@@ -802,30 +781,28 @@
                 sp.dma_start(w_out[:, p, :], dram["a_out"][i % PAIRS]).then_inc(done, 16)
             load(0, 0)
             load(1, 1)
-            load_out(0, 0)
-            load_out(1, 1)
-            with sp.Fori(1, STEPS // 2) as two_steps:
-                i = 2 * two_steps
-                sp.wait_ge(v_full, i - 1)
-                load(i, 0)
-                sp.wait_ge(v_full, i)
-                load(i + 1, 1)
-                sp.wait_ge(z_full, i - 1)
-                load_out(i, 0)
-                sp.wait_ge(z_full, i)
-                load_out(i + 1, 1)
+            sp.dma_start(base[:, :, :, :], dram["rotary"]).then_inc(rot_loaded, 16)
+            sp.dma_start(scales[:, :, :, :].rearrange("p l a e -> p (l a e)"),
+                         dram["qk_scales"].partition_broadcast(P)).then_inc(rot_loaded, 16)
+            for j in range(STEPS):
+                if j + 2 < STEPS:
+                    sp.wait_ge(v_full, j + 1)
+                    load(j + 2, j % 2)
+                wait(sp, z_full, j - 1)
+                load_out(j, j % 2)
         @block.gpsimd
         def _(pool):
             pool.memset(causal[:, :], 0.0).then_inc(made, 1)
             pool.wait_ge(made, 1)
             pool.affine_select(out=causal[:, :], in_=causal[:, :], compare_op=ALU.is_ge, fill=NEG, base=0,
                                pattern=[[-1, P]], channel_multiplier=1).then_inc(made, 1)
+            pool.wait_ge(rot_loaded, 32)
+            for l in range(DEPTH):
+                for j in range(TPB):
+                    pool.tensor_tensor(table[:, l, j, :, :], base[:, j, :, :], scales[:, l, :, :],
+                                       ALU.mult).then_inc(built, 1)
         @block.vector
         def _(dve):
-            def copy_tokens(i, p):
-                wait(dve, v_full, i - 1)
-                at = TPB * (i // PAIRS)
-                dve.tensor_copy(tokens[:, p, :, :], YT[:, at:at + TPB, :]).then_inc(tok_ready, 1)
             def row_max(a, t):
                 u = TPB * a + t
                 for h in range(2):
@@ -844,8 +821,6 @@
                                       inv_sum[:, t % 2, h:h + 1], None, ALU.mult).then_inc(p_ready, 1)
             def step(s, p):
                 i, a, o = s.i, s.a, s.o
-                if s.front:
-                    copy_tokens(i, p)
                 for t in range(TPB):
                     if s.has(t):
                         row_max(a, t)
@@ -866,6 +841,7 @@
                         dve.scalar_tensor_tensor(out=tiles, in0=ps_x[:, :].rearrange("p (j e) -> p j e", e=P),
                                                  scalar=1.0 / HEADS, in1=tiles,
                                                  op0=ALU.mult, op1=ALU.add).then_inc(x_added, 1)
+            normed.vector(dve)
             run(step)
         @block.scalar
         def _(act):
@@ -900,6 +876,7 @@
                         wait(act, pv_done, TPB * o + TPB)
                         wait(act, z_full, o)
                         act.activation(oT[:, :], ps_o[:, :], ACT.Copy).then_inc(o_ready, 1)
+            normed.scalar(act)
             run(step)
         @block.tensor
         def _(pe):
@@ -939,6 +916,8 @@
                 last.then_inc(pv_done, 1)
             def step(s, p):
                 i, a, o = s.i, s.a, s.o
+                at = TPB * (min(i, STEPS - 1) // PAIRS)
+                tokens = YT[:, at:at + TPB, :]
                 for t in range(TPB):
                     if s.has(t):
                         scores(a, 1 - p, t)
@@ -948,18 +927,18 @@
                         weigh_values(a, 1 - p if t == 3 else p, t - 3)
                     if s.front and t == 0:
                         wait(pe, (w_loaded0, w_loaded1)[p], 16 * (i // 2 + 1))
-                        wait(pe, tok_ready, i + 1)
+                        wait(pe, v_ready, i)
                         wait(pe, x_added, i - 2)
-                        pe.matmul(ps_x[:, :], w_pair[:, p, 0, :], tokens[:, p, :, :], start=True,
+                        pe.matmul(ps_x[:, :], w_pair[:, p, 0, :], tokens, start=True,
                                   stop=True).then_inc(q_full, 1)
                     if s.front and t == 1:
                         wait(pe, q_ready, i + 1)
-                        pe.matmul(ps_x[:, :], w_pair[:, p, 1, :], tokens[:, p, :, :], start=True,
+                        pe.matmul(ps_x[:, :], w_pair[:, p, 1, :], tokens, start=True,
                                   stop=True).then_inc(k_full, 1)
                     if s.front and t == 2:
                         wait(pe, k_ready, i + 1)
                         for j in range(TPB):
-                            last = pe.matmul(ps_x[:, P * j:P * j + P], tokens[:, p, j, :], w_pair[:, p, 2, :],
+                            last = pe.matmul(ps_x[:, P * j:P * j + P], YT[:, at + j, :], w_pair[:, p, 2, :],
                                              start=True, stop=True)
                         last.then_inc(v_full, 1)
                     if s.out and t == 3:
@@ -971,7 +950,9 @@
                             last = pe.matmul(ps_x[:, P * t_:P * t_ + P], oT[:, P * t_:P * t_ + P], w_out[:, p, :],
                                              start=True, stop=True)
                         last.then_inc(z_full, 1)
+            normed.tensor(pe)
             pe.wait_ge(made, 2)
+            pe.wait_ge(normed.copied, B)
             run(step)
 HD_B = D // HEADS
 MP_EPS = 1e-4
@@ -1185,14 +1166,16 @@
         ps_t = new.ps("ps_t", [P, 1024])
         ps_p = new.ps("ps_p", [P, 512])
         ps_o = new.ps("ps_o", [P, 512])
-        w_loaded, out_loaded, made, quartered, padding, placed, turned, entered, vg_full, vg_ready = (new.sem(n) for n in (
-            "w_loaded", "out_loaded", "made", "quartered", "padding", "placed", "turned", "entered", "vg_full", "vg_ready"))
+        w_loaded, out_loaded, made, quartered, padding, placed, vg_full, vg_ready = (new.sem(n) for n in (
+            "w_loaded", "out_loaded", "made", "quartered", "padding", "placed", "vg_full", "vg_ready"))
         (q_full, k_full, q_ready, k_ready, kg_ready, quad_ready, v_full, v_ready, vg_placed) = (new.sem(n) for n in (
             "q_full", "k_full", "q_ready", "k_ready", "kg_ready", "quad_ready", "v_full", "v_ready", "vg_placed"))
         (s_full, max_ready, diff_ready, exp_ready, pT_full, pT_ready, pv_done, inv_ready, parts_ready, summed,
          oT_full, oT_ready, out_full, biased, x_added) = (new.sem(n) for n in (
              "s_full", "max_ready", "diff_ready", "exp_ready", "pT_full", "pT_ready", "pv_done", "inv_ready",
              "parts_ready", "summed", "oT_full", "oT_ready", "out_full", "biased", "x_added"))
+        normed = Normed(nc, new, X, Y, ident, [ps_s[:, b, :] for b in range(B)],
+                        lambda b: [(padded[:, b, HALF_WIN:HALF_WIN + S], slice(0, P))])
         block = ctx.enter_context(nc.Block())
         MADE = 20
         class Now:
——
Work task
An exact copy of the listing above is needed, so write it out again.

Your solution
@@ -802,30 +781,28 @@
                 sp.dma_start(w_out[:, p, :], dram["a_out"][i % PAIRS]).then_inc(done, 16)
             load(0, 0)
             load(1, 1)
-            load_out(0, 0)
-            load_out(1, 1)
-            with sp.Fori(1, STEPS // 2) as two_steps:
-                i = 2 * two_steps
-                sp.wait_ge(v_full, i - 1)
-                load(i, 0)
-                sp.wait_ge(v_full, i)
-                load(i + 1, 1)
-                sp.wait_ge(z_full, i - 1)
-                load_out(i, 0)
-                sp.wait_ge(z_full, i)
-                load_out(i + 1, 1)
+            sp.dma_start(base[:, :, :, :], dram["rotary"]).then_inc(rot_loaded, 16)
+            sp.dma_start(scales[:, :, :, :].rearrange("p l a e -> p (l a e)"),
+                         dram["qk_scales"].partition_broadcast(P)).then_inc(rot_loaded, 16)
+            for j in range(STEPS):
+                if j + 2 < STEPS:
+                    sp.wait_ge(v_full, j + 1)
+                    load(j + 2, j % 2)
+                wait(sp, z_full, j - 1)
+                load_out(j, j % 2)
         @block.gpsimd
         def _(pool):
             pool.memset(causal[:, :], 0.0).then_inc(made, 1)
             pool.wait_ge(made, 1)
             pool.affine_select(out=causal[:, :], in_=causal[:, :], compare_op=ALU.is_ge, fill=NEG, base=0,
                                pattern=[[-1, P]], channel_multiplier=1).then_inc(made, 1)
+            pool.wait_ge(rot_loaded, 32)
+            for l in range(DEPTH):
+                for j in range(TPB):
+                    pool.tensor_tensor(table[:, l, j, :, :], base[:, j, :, :], scales[:, l, :, :],
+                                       ALU.mult).then_inc(built, 1)
         @block.vector
         def _(dve):
-            def copy_tokens(i, p):
-                wait(dve, v_full, i - 1)
-                at = TPB * (i // PAIRS)
-                dve.tensor_copy(tokens[:, p, :, :], YT[:, at:at + TPB, :]).then_inc(tok_ready, 1)
             def row_max(a, t):
                 u = TPB * a + t
                 for h in range(2):
@@ -844,8 +821,6 @@
                                       inv_sum[:, t % 2, h:h + 1], None, ALU.mult).then_inc(p_ready, 1)
             def step(s, p):
                 i, a, o = s.i, s.a, s.o
-                if s.front:
-                    copy_tokens(i, p)
                 for t in range(TPB):
                     if s.has(t):
                         row_max(a, t)
@@ -866,6 +841,7 @@
                         dve.scalar_tensor_tensor(out=tiles, in0=ps_x[:, :].rearrange("p (j e) -> p j e", e=P),
                                                  scalar=1.0 / HEADS, in1=tiles,
                                                  op0=ALU.mult, op1=ALU.add).then_inc(x_added, 1)
+            normed.vector(dve)
             run(step)
         @block.scalar
         def _(act):
@@ -900,6 +876,7 @@
                         wait(act, pv_done, TPB * o + TPB)
                         wait(act, z_full, o)
                         act.activation(oT[:, :], ps_o[:, :], ACT.Copy).then_inc(o_ready, 1)
+            normed.scalar(act)
             run(step)
         @block.tensor
         def _(pe):
@@ -939,6 +916,8 @@
                 last.then_inc(pv_done, 1)
             def step(s, p):
                 i, a, o = s.i, s.a, s.o
+                at = TPB * (min(i, STEPS - 1) // PAIRS)
+                tokens = YT[:, at:at + TPB, :]
                 for t in range(TPB):
                     if s.has(t):
                         scores(a, 1 - p, t)
@@ -948,18 +927,18 @@
                         weigh_values(a, 1 - p if t == 3 else p, t - 3)
                     if s.front and t == 0:
                         wait(pe, (w_loaded0, w_loaded1)[p], 16 * (i // 2 + 1))
-                        wait(pe, tok_ready, i + 1)
+                        wait(pe, v_ready, i)
                         wait(pe, x_added, i - 2)
-                        pe.matmul(ps_x[:, :], w_pair[:, p, 0, :], tokens[:, p, :, :], start=True,
+                        pe.matmul(ps_x[:, :], w_pair[:, p, 0, :], tokens, start=True,
                                   stop=True).then_inc(q_full, 1)
                     if s.front and t == 1:
                         wait(pe, q_ready, i + 1)
-                        pe.matmul(ps_x[:, :], w_pair[:, p, 1, :], tokens[:, p, :, :], start=True,
+                        pe.matmul(ps_x[:, :], w_pair[:, p, 1, :], tokens, start=True,
                                   stop=True).then_inc(k_full, 1)
                     if s.front and t == 2:
                         wait(pe, k_ready, i + 1)
                         for j in range(TPB):
-                            last = pe.matmul(ps_x[:, P * j:P * j + P], tokens[:, p, j, :], w_pair[:, p, 2, :],
+                            last = pe.matmul(ps_x[:, P * j:P * j + P], YT[:, at + j, :], w_pair[:, p, 2, :],
                                              start=True, stop=True)
                         last.then_inc(v_full, 1)
                     if s.out and t == 3:
@@ -971,7 +950,9 @@
                             last = pe.matmul(ps_x[:, P * t_:P * t_ + P], oT[:, P * t_:P * t_ + P], w_out[:, p, :],
                                              start=True, stop=True)
                         last.then_inc(z_full, 1)
+            normed.tensor(pe)
             pe.wait_ge(made, 2)
+            pe.wait_ge(normed.copied, B)
             run(step)
 HD_B = D // HEADS
 MP_EPS = 1e-4
@@ -1185,14 +1166,16 @@
         ps_t = new.ps("ps_t", [P, 1024])
         ps_p = new.ps("ps_p", [P, 512])
         ps_o = new.ps("ps_o", [P, 512])
-        w_loaded, out_loaded, made, quartered, padding, placed, turned, entered, vg_full, vg_ready = (new.sem(n) for n in (
-            "w_loaded", "out_loaded", "made", "quartered", "padding", "placed", "turned", "entered", "vg_full", "vg_ready"))
+        w_loaded, out_loaded, made, quartered, padding, placed, vg_full, vg_ready = (new.sem(n) for n in (
+            "w_loaded", "out_loaded", "made", "quartered", "padding", "placed", "vg_full", "vg_ready"))
         (q_full, k_full, q_ready, k_ready, kg_ready, quad_ready, v_full, v_ready, vg_placed) = (new.sem(n) for n in (
             "q_full", "k_full", "q_ready", "k_ready", "kg_ready", "quad_ready", "v_full", "v_ready", "vg_placed"))
         (s_full, max_ready, diff_ready, exp_ready, pT_full, pT_ready, pv_done, inv_ready, parts_ready, summed,
          oT_full, oT_ready, out_full, biased, x_added) = (new.sem(n) for n in (
              "s_full", "max_ready", "diff_ready", "exp_ready", "pT_full", "pT_ready", "pv_done", "inv_ready",
              "parts_ready", "summed", "oT_full", "oT_ready", "out_full", "biased", "x_added"))
+        normed = Normed(nc, new, X, Y, ident, [ps_s[:, b, :] for b in range(B)],
+                        lambda b: [(padded[:, b, HALF_WIN:HALF_WIN + S], slice(0, P))])
         block = ctx.enter_context(nc.Block())
         MADE = 20
         class Now:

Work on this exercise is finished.